Is it beneficial for an Alzheimer's patient in a long-term care facility to have overnight outings with family?

Plynn52 asked...

There is a conflict between two sisters regarding care of mom with alzheimers. The mom lives in a long term care facility. One sister wants to continue to take mom out for a few days ( overnight) while she is still able to walk and enjoy. The other sister feels that mom is too confused when she returns and it is not beneficial ( there are some control issues here) As a nurse, I have seen no ill effects from these outings.
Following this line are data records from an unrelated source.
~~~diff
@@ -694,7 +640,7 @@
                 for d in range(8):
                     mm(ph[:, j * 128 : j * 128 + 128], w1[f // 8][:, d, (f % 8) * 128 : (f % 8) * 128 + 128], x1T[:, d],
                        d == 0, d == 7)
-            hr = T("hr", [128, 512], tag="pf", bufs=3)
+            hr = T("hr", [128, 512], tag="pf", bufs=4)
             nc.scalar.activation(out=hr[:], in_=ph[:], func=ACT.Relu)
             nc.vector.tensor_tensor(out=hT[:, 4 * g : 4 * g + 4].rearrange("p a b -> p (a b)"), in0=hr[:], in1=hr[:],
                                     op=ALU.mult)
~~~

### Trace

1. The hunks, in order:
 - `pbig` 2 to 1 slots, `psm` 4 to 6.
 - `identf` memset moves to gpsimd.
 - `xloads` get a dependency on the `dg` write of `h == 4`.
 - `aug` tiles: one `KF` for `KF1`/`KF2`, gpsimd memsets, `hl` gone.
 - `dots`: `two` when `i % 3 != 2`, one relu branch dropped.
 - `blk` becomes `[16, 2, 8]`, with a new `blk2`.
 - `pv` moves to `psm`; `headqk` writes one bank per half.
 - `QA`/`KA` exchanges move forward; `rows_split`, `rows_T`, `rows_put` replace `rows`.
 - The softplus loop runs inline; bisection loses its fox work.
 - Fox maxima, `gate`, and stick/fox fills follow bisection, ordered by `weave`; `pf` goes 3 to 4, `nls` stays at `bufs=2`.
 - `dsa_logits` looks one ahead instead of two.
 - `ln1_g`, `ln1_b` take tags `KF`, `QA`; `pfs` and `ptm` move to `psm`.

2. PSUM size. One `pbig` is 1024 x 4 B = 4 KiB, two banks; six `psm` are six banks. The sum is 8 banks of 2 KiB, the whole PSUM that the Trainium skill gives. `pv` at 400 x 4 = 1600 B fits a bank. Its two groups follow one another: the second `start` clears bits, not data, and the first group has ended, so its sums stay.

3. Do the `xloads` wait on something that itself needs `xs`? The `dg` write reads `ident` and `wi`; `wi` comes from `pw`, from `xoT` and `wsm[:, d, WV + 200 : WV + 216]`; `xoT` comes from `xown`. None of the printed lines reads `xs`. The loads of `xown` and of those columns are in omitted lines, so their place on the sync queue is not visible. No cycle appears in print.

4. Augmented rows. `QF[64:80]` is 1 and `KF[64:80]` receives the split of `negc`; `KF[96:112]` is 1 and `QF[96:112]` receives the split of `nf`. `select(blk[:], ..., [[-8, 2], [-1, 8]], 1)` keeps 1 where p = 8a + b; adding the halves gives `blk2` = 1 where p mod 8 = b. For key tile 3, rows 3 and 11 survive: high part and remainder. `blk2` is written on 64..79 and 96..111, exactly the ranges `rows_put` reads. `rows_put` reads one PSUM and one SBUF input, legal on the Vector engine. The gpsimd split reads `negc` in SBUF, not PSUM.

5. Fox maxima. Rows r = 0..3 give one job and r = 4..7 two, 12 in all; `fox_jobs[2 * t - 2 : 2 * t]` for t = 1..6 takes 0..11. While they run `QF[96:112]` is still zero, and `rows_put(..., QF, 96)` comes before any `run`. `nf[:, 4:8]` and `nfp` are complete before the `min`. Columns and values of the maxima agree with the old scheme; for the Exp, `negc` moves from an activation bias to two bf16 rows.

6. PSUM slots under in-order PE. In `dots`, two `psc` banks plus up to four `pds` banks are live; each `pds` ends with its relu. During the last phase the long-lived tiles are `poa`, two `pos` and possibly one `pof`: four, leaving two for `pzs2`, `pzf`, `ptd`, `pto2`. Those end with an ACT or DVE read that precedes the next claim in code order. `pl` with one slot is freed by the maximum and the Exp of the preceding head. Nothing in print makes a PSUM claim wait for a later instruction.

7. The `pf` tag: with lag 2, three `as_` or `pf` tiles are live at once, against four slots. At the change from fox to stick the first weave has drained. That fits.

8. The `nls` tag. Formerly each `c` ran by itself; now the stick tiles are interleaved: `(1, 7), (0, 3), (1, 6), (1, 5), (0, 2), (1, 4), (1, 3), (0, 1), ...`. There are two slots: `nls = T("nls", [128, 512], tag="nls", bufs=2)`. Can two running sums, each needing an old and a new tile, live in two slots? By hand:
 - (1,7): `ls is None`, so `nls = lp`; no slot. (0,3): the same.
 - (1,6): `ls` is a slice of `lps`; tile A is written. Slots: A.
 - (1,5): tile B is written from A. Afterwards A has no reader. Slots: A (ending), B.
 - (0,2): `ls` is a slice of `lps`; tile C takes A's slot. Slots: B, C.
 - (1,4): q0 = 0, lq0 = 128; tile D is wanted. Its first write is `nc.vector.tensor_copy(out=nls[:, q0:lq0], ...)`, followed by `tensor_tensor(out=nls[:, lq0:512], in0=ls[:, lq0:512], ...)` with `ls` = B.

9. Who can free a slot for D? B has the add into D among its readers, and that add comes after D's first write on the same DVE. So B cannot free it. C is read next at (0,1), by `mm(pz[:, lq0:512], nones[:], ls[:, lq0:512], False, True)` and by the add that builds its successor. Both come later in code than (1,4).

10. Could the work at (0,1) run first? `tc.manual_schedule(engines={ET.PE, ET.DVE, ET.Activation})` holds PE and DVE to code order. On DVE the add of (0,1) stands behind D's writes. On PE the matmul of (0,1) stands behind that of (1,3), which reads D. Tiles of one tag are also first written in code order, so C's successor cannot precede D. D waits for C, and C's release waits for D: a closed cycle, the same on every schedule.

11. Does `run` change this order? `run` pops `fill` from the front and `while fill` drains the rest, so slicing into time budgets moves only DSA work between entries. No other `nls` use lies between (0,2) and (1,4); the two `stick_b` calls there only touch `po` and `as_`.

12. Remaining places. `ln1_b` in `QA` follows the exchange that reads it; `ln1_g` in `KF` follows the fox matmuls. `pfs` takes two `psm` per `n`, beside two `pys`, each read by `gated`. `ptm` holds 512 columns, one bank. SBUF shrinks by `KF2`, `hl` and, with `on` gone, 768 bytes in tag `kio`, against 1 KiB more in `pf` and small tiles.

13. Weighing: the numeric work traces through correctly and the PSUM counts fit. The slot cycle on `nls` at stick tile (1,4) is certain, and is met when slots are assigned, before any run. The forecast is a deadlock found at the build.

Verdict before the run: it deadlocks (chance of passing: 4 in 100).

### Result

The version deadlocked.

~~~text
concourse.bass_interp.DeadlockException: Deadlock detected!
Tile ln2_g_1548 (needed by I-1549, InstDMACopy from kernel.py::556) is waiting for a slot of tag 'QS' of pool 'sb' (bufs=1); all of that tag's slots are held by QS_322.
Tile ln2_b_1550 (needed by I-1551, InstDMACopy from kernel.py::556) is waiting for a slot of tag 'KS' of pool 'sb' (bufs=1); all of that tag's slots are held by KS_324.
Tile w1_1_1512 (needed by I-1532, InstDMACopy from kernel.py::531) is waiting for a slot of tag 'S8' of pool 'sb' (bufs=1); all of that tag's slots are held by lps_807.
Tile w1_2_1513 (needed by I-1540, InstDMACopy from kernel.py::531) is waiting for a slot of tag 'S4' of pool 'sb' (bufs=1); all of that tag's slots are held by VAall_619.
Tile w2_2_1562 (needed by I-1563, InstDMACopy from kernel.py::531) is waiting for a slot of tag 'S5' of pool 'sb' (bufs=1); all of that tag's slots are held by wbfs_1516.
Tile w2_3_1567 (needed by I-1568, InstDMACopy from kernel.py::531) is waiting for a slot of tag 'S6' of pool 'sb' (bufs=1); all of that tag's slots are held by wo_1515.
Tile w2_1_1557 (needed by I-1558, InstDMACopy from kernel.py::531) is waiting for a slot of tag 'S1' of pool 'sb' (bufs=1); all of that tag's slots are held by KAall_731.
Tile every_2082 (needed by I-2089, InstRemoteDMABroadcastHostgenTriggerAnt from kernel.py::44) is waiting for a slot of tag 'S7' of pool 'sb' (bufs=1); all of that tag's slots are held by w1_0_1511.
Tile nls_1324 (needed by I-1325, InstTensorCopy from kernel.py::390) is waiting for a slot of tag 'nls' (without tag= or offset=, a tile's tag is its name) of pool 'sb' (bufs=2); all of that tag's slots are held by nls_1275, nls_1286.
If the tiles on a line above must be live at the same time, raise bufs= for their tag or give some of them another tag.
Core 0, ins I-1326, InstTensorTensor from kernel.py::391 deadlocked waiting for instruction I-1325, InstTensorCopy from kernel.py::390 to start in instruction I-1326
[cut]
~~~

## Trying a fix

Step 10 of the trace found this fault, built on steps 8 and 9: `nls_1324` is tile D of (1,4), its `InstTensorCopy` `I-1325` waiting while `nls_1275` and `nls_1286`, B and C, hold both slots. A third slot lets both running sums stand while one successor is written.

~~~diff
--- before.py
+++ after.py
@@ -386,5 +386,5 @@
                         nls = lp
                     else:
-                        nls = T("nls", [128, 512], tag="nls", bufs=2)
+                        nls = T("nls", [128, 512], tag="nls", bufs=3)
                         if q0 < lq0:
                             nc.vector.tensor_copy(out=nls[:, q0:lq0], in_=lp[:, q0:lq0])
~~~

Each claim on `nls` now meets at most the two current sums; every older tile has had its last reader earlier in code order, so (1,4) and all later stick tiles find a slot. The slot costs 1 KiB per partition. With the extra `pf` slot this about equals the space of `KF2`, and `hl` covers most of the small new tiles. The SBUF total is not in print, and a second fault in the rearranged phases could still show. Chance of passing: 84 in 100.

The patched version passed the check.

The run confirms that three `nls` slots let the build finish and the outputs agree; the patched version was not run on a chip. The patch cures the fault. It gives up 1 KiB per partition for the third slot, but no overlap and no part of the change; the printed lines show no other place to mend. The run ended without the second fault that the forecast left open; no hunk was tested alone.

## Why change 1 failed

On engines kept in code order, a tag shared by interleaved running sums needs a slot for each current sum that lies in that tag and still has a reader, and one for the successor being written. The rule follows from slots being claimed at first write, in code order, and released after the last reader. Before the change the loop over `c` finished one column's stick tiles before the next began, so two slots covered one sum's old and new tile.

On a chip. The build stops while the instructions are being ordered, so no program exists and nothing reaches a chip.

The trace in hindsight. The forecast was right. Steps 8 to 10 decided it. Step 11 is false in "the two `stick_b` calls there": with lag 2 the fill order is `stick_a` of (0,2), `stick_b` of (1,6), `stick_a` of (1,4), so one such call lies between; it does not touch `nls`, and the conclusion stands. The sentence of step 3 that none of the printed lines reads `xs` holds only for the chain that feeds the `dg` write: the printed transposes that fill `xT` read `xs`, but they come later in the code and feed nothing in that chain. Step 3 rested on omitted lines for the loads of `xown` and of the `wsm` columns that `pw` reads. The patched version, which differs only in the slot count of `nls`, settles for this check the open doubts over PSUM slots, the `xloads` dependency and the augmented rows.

Is there any literature to support the benefit of taking the mom out for these outings which she enjoys...other than "common sense"?

Expert Answer

Joanne Koenig Coste is a nationally recognized expert on Alzheimer's care and an outspoken advocate for patient and family care. She is the author of Learning to Speak Alzheimer's. Also, she currently is in private practice as an Alzheimer's family therapist. Ms. Koenig Coste also serves as President of Alzheimer Consulting Associates, implementing state-of-the-art Alzheimer care throughout the United States.

There is no written literature (that I am aware of) specifically supporting either point of view although many Alzheimer books refer to this dilemma and authors support professional caregivers who suggest there should be no overnight outings or at least they be kept to an absolute minimum. This is related to the behavior of the resident upon return to the long term care setting. Although the parent may appear to have a pleasant time during the outing, the aftermath of the visit is most often detrimental to Alzheimer (AD) folks leading to increased confusion, agitation, and sadness that lasts for many hours or, in some cases, for days. The joy of the visit must be weighed against the upset of the return. If the resident returns to the facility with no apparent negative episodes, then there is no reason to negate the outings. Staff who works with their mom, must be the people to whom the sisters address the question. Encourage both siblings to accept the advice of those doing the daily care as they are the only ones who can judge the emotion related to the return from out-of-facility visits.